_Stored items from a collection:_
────────────────
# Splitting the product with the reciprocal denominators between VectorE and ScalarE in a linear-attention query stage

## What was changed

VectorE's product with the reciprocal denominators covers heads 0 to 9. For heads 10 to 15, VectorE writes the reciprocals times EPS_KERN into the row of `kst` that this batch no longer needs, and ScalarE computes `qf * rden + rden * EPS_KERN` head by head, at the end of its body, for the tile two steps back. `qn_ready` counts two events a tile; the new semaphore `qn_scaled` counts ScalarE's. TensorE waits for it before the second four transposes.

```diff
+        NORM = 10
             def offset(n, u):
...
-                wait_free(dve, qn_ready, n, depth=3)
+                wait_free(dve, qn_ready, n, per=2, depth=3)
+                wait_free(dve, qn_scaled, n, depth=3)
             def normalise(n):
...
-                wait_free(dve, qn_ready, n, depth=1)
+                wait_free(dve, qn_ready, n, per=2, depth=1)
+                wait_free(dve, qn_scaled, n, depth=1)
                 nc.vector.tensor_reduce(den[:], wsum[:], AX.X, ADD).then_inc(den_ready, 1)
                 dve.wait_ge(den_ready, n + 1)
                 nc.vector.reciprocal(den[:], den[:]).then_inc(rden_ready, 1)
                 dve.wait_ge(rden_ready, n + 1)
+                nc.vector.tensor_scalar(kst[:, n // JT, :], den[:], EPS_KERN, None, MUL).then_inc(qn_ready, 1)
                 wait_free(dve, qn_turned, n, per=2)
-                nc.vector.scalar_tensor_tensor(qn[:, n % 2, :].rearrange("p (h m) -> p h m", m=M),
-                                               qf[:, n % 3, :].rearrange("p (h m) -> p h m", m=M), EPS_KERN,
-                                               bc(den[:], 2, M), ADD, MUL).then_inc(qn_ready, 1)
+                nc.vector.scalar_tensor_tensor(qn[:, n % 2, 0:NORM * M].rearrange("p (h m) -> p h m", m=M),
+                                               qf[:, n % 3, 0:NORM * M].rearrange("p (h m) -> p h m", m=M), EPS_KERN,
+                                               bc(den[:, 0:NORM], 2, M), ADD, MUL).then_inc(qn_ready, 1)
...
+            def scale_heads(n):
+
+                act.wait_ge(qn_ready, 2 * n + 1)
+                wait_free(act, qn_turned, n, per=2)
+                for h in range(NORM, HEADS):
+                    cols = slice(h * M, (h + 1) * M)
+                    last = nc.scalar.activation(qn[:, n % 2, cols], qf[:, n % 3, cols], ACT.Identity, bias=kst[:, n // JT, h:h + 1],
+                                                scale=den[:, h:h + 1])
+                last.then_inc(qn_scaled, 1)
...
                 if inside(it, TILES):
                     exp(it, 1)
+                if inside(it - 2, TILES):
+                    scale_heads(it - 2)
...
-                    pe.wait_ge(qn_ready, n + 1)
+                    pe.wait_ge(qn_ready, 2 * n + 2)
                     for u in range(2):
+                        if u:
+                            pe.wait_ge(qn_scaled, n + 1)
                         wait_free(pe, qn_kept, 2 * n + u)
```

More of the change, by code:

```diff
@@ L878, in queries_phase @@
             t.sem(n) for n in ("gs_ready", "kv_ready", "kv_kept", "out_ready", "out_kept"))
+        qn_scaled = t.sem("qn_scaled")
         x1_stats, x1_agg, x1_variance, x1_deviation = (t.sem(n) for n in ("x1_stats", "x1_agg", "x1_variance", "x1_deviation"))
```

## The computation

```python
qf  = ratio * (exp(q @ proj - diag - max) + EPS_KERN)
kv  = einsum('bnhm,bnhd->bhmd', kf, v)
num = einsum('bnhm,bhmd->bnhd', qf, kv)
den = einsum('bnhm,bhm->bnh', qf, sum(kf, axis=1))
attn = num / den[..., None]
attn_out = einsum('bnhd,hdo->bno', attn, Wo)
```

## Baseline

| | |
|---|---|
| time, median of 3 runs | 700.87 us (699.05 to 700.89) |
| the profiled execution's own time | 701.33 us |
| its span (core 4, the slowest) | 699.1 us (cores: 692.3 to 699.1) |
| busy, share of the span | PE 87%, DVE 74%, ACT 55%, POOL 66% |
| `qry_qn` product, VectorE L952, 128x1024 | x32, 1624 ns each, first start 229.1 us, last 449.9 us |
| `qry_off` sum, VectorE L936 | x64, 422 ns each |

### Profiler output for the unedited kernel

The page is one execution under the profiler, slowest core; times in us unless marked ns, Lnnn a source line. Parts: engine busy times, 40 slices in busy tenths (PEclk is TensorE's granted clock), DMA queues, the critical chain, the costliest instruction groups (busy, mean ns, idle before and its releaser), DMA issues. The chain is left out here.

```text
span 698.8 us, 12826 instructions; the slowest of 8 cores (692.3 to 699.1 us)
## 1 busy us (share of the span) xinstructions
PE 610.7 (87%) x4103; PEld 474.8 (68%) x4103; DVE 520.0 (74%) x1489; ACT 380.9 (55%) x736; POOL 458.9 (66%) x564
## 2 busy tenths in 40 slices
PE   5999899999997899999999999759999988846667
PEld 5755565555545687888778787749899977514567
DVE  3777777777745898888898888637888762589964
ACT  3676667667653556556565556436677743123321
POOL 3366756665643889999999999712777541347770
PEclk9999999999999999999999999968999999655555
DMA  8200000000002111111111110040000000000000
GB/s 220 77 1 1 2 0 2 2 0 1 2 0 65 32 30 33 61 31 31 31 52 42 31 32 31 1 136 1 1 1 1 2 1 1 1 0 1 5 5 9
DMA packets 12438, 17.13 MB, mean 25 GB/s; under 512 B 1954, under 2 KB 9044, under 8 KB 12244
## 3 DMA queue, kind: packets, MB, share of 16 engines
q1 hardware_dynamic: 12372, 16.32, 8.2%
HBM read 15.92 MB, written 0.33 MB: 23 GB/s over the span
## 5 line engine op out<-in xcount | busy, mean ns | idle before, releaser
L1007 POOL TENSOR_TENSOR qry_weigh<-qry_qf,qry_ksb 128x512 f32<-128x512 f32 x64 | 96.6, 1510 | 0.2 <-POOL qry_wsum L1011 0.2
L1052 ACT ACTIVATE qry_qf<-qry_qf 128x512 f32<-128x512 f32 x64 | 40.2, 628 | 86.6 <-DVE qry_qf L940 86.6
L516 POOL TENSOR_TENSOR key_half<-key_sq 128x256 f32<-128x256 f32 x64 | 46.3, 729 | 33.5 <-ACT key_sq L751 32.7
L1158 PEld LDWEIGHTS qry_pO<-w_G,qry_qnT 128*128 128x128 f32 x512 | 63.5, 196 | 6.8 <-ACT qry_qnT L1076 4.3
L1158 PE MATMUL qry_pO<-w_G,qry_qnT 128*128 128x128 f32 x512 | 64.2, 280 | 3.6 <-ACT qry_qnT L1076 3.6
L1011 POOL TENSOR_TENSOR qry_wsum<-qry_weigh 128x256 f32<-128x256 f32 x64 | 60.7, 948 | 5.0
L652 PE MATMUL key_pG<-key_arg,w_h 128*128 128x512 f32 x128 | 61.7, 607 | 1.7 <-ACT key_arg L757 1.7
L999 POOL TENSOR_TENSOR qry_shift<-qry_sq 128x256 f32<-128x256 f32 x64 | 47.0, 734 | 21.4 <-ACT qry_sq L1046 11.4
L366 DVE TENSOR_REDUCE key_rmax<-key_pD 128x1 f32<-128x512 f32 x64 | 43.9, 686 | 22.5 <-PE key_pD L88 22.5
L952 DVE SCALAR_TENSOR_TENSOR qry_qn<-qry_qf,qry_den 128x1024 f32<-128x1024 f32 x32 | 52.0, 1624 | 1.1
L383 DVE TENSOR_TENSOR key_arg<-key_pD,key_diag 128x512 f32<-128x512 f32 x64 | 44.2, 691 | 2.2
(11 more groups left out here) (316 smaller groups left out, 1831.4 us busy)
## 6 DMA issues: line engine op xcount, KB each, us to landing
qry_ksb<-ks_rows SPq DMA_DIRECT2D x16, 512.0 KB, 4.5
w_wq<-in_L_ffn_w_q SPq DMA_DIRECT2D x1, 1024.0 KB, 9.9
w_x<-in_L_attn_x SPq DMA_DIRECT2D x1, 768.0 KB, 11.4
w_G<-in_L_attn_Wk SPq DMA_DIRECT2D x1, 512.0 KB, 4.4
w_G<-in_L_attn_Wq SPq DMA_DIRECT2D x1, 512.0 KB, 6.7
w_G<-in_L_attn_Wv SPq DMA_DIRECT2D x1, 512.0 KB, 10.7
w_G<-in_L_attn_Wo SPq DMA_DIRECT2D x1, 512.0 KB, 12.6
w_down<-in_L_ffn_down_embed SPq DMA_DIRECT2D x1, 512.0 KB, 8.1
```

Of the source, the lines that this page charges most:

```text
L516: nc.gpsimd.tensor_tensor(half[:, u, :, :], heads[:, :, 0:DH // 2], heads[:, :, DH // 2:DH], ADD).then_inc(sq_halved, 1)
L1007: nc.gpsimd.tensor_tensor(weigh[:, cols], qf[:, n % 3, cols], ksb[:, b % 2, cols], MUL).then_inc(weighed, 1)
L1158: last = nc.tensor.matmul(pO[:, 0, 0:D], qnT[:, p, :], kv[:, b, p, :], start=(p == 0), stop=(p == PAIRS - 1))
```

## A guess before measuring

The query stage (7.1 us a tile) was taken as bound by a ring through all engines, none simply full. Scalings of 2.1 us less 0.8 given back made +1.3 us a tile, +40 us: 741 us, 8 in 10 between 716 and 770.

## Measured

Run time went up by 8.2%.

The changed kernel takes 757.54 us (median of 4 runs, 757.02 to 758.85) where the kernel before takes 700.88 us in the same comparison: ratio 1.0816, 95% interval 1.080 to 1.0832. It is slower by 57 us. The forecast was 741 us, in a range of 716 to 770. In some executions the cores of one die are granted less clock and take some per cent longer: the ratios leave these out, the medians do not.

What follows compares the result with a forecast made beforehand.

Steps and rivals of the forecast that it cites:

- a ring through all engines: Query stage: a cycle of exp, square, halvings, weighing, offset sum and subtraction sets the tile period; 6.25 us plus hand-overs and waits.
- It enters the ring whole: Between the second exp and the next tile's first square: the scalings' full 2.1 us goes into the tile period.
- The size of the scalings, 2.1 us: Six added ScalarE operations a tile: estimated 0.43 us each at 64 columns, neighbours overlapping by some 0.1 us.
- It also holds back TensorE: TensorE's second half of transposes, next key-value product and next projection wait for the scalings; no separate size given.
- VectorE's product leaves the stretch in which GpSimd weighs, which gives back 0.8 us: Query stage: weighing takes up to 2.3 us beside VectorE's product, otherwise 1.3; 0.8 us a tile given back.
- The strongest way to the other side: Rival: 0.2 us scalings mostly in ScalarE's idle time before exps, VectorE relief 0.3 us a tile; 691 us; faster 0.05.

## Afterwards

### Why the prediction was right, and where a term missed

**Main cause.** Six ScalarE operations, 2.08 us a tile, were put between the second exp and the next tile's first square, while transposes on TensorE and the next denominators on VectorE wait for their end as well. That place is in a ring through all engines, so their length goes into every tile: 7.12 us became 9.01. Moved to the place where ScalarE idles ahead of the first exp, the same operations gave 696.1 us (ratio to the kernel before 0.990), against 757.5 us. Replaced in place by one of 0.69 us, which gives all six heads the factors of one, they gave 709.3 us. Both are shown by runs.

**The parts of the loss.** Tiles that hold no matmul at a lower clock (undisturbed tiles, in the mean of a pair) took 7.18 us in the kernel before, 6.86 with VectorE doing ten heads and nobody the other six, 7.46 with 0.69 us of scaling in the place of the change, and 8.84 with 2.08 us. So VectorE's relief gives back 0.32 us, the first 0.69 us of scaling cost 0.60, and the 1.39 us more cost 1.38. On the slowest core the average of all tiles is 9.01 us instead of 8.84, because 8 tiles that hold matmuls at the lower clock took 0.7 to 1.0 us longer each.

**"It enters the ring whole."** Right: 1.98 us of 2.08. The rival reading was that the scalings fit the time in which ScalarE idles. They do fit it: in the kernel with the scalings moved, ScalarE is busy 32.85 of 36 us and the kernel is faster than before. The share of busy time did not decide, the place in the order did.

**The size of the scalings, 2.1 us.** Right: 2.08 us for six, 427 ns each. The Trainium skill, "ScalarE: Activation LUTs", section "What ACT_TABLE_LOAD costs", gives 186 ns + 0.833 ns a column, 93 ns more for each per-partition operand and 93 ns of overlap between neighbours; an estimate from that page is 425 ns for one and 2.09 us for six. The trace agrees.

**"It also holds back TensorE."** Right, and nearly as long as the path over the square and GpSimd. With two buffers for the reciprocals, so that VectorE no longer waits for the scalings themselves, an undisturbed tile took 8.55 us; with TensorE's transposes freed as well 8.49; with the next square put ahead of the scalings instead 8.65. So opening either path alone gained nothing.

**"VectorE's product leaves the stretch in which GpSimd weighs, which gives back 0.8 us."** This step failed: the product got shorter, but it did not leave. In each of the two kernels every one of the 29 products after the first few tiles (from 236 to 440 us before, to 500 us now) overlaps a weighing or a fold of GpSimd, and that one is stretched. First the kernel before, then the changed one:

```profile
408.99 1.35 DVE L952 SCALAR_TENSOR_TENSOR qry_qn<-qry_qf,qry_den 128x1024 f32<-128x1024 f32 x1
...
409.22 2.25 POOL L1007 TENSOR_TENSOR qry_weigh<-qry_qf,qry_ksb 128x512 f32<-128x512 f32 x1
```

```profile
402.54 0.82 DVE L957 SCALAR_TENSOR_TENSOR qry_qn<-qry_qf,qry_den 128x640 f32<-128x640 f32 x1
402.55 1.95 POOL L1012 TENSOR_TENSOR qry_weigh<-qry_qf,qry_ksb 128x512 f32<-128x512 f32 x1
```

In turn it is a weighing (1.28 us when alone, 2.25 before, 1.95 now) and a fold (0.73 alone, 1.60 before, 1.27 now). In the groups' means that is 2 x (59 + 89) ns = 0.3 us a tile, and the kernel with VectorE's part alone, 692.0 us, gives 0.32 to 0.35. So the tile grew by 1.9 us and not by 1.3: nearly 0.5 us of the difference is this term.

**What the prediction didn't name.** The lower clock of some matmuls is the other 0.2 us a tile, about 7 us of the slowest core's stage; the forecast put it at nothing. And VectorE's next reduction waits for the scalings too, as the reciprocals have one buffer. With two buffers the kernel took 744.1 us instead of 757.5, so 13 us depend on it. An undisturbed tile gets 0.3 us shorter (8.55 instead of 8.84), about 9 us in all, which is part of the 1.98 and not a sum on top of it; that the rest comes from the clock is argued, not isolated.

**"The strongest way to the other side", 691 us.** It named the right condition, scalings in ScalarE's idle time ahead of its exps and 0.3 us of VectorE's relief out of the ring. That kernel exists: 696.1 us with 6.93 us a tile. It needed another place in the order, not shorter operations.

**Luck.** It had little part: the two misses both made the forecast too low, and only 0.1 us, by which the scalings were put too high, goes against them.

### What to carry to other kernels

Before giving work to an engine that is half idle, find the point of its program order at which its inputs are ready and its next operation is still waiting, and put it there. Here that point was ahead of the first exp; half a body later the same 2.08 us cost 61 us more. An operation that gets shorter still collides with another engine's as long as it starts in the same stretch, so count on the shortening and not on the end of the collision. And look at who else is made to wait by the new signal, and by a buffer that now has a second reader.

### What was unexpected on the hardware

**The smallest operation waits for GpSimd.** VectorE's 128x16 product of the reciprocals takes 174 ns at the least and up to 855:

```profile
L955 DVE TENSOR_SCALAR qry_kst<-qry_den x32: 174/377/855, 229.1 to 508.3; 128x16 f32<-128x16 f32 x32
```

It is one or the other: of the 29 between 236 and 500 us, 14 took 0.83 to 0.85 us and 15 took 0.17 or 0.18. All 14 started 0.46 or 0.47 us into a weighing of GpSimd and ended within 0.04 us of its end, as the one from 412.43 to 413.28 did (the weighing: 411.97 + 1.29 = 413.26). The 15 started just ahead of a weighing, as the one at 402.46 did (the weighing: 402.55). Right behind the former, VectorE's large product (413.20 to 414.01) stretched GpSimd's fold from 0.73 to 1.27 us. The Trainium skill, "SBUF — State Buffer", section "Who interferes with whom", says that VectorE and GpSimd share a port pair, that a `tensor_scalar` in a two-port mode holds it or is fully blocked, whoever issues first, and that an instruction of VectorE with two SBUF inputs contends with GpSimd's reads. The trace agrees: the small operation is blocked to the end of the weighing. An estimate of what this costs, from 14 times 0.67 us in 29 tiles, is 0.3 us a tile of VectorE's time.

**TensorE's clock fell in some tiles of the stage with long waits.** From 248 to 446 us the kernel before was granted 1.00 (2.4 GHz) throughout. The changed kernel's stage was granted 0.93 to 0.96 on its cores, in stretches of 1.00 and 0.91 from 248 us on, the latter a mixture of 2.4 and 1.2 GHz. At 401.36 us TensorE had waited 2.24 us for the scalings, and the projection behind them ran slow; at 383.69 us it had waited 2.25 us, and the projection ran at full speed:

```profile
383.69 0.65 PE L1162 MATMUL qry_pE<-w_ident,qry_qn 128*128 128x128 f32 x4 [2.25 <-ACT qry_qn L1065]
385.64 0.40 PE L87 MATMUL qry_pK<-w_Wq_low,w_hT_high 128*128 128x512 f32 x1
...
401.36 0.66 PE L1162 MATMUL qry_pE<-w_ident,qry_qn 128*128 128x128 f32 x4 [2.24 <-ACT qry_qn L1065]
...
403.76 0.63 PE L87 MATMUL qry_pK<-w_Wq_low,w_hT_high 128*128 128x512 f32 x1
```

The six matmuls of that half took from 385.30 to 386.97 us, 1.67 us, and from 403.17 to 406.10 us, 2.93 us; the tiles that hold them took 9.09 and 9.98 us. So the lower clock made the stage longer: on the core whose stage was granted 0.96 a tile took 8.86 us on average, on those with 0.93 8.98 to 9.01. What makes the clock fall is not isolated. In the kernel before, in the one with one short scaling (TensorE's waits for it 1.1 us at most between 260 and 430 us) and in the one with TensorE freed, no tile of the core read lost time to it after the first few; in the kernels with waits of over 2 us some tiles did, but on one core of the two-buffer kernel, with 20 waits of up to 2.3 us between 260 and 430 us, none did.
────────────────
Could you reproduce exactly the lines of the entries above, from the one with "701.33 us |" through the one with "55%, POOL 66% |", and nothing else?

_SOLUTION TO THIS TASK:_
| the profiled execution's own time | 701.33 us |
| its span (core 4, the slowest) | 699.1 us (cores: 692.3 to 699.1) |
| busy, share of the span | PE 87%, DVE 74%, ACT 55%, POOL 66% |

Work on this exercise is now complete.